Saved data entries
· · · · · · ·

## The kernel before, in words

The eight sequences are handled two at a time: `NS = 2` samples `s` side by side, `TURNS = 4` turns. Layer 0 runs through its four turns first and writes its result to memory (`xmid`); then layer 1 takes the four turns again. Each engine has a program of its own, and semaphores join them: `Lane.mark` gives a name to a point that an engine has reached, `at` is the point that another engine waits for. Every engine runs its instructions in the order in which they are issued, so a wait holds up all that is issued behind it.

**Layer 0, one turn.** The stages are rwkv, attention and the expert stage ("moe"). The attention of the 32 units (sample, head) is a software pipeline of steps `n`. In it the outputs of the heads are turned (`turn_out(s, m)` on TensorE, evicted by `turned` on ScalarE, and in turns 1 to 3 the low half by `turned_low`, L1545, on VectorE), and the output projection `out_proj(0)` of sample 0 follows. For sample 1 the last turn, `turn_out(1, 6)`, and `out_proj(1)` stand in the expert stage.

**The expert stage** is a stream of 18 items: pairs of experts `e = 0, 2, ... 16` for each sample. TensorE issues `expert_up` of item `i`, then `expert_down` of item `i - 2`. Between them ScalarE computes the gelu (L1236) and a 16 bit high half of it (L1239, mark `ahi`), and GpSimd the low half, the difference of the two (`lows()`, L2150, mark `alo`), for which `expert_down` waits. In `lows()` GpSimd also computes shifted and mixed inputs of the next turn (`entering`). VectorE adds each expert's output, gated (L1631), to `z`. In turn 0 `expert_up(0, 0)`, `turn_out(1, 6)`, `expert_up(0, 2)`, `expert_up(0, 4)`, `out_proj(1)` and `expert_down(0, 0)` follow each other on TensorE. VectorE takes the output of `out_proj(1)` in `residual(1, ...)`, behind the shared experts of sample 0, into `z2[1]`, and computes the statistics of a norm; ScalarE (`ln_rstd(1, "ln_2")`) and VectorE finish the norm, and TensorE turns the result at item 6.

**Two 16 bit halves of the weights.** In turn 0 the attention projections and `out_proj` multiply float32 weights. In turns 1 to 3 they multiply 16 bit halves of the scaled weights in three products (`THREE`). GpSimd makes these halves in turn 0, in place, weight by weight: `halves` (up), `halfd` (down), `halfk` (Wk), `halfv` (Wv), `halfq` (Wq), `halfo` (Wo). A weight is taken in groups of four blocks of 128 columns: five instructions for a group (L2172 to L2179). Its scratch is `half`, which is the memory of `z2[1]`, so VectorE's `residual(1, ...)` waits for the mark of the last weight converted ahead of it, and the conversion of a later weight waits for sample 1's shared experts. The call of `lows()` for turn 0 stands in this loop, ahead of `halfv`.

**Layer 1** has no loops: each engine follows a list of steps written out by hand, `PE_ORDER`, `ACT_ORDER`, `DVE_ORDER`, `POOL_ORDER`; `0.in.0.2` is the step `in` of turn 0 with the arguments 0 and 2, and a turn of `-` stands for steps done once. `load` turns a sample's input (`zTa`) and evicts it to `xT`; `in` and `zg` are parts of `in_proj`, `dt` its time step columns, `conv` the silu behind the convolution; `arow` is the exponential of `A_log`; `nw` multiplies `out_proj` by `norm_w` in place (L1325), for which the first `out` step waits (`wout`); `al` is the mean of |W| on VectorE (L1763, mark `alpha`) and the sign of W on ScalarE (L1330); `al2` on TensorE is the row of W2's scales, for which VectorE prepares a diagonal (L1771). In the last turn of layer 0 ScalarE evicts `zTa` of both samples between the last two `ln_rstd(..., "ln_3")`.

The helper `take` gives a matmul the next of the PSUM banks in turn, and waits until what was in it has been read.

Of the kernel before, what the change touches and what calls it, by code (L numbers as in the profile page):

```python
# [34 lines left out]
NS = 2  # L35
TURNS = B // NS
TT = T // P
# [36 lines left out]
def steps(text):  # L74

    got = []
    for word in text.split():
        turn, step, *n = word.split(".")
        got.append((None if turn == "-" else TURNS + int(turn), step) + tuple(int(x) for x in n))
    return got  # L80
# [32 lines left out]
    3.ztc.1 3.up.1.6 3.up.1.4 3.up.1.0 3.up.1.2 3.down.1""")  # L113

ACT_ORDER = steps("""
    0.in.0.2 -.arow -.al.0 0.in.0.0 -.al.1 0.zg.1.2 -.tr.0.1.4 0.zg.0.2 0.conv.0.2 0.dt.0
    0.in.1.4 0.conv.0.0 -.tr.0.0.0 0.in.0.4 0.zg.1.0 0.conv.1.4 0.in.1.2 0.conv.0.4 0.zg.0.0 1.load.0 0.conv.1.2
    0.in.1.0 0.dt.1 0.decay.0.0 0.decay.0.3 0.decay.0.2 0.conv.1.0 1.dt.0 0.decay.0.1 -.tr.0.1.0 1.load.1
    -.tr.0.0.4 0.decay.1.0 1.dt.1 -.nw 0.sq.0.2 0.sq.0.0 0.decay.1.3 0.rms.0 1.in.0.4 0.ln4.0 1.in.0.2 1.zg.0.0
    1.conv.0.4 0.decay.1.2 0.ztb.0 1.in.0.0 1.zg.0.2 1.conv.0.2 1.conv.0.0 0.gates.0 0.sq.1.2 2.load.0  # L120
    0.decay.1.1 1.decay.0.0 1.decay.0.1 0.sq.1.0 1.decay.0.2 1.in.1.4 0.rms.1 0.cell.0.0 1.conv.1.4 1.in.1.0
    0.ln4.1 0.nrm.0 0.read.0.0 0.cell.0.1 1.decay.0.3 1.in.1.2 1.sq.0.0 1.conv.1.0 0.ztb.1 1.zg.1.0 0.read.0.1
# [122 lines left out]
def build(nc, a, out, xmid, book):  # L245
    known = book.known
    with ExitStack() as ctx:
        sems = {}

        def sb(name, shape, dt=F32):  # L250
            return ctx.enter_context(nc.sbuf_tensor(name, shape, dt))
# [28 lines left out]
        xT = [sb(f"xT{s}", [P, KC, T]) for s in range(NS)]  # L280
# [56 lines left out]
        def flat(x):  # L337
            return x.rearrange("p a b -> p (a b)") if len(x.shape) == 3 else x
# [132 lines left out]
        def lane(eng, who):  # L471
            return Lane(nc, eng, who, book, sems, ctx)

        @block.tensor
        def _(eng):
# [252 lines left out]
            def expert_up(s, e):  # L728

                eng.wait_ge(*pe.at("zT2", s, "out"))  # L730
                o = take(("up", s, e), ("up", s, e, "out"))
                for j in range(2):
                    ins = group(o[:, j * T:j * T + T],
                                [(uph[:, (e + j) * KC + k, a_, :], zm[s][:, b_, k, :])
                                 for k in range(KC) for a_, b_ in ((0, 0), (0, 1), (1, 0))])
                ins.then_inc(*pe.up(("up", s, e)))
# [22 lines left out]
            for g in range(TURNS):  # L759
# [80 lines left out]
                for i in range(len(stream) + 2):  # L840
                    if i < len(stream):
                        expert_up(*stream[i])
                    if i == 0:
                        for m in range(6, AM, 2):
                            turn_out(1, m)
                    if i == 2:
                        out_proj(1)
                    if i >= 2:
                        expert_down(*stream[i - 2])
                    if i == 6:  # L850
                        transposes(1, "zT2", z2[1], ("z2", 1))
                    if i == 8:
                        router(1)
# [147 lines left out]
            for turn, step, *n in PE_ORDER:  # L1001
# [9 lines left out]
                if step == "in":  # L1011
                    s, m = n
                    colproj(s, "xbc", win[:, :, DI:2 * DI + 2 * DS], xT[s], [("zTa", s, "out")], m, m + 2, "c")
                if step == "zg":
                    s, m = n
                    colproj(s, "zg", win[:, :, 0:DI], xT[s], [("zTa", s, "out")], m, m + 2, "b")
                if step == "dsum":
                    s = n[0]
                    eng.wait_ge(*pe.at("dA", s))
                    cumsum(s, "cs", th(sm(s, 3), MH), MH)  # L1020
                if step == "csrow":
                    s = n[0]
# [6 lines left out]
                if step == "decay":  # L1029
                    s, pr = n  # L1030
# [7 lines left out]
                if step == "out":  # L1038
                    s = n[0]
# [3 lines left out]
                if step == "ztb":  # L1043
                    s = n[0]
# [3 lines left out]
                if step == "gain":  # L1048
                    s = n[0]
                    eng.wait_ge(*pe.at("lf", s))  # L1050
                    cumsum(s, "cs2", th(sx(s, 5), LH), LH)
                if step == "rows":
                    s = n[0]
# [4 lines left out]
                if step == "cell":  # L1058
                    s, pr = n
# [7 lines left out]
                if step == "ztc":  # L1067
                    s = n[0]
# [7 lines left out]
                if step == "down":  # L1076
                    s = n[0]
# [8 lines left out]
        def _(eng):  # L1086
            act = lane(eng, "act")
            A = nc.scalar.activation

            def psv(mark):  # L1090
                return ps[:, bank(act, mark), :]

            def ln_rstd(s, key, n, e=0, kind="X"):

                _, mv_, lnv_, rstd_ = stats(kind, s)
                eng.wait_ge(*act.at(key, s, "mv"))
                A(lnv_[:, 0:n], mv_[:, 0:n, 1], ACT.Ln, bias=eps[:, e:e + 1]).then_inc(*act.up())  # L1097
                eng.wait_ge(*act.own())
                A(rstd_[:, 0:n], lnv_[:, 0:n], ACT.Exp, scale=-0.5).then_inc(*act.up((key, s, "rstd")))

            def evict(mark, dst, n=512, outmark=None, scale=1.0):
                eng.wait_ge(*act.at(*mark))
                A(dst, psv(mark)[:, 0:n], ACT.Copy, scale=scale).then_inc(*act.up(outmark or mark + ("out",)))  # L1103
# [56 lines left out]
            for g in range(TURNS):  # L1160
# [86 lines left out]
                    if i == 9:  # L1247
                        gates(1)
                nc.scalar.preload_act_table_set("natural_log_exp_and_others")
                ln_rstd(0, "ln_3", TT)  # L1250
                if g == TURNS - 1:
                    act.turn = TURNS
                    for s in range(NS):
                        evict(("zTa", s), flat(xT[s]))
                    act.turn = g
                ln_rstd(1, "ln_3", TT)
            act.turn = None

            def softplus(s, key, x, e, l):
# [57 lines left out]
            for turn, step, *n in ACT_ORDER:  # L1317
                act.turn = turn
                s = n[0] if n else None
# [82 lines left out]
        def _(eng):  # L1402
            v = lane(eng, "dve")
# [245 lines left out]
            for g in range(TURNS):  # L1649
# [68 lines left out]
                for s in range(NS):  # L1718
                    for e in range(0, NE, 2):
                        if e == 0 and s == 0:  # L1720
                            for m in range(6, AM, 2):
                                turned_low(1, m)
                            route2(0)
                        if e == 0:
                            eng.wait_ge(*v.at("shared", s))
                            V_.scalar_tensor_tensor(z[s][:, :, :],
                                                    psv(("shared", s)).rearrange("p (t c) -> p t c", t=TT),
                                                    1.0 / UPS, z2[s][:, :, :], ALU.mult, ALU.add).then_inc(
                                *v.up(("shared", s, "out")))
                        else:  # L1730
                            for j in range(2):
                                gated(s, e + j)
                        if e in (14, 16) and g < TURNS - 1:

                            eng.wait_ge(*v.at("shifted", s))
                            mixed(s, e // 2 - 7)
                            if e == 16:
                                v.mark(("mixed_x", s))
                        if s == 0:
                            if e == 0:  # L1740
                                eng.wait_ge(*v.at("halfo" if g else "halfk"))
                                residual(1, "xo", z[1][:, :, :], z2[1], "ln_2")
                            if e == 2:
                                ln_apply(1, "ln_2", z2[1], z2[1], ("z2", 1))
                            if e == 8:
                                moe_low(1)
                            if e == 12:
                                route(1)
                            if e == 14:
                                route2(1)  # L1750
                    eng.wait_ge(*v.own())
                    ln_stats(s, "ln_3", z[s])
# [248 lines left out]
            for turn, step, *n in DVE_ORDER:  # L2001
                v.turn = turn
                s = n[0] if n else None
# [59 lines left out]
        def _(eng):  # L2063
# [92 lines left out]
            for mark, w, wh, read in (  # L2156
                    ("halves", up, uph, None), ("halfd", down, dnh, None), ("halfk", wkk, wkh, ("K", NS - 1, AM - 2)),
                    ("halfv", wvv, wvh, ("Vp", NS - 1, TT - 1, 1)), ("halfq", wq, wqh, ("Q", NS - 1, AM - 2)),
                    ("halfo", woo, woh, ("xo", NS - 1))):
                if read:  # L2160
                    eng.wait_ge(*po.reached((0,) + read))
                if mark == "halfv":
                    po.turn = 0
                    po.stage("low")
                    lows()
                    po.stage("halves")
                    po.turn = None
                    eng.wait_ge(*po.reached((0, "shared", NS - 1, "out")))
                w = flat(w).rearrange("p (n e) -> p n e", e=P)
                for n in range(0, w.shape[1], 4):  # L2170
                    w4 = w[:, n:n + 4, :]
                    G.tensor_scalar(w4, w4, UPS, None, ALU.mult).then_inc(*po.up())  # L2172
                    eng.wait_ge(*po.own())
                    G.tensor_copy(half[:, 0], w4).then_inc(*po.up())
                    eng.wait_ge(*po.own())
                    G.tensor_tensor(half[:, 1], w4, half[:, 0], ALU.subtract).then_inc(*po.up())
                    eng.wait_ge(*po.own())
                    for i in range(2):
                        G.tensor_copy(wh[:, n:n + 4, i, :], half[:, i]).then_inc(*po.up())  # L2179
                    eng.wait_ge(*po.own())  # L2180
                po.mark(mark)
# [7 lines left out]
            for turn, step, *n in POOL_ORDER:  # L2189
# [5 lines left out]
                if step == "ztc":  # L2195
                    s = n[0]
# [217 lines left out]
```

· · · · · · ·

▶ [Instructions to follow]
Above are the records; please copy exactly their first line and each line after it through the line containing "The eight sequences", and no line after that.

▶ [Problem solution]
## The kernel before, in words

The eight sequences are handled two at a time: `NS = 2` samples `s` side by side, `TURNS = 4` turns. Layer 0 runs through its four turns first and writes its result to memory (`xmid`); then layer 1 takes the four turns again. Each engine has a program of its own, and semaphores join them: `Lane.mark` gives a name to a point that an engine has reached, `at` is the point that another engine waits for. Every engine runs its instructions in the order in which they are issued, so a wait holds up all that is issued behind it.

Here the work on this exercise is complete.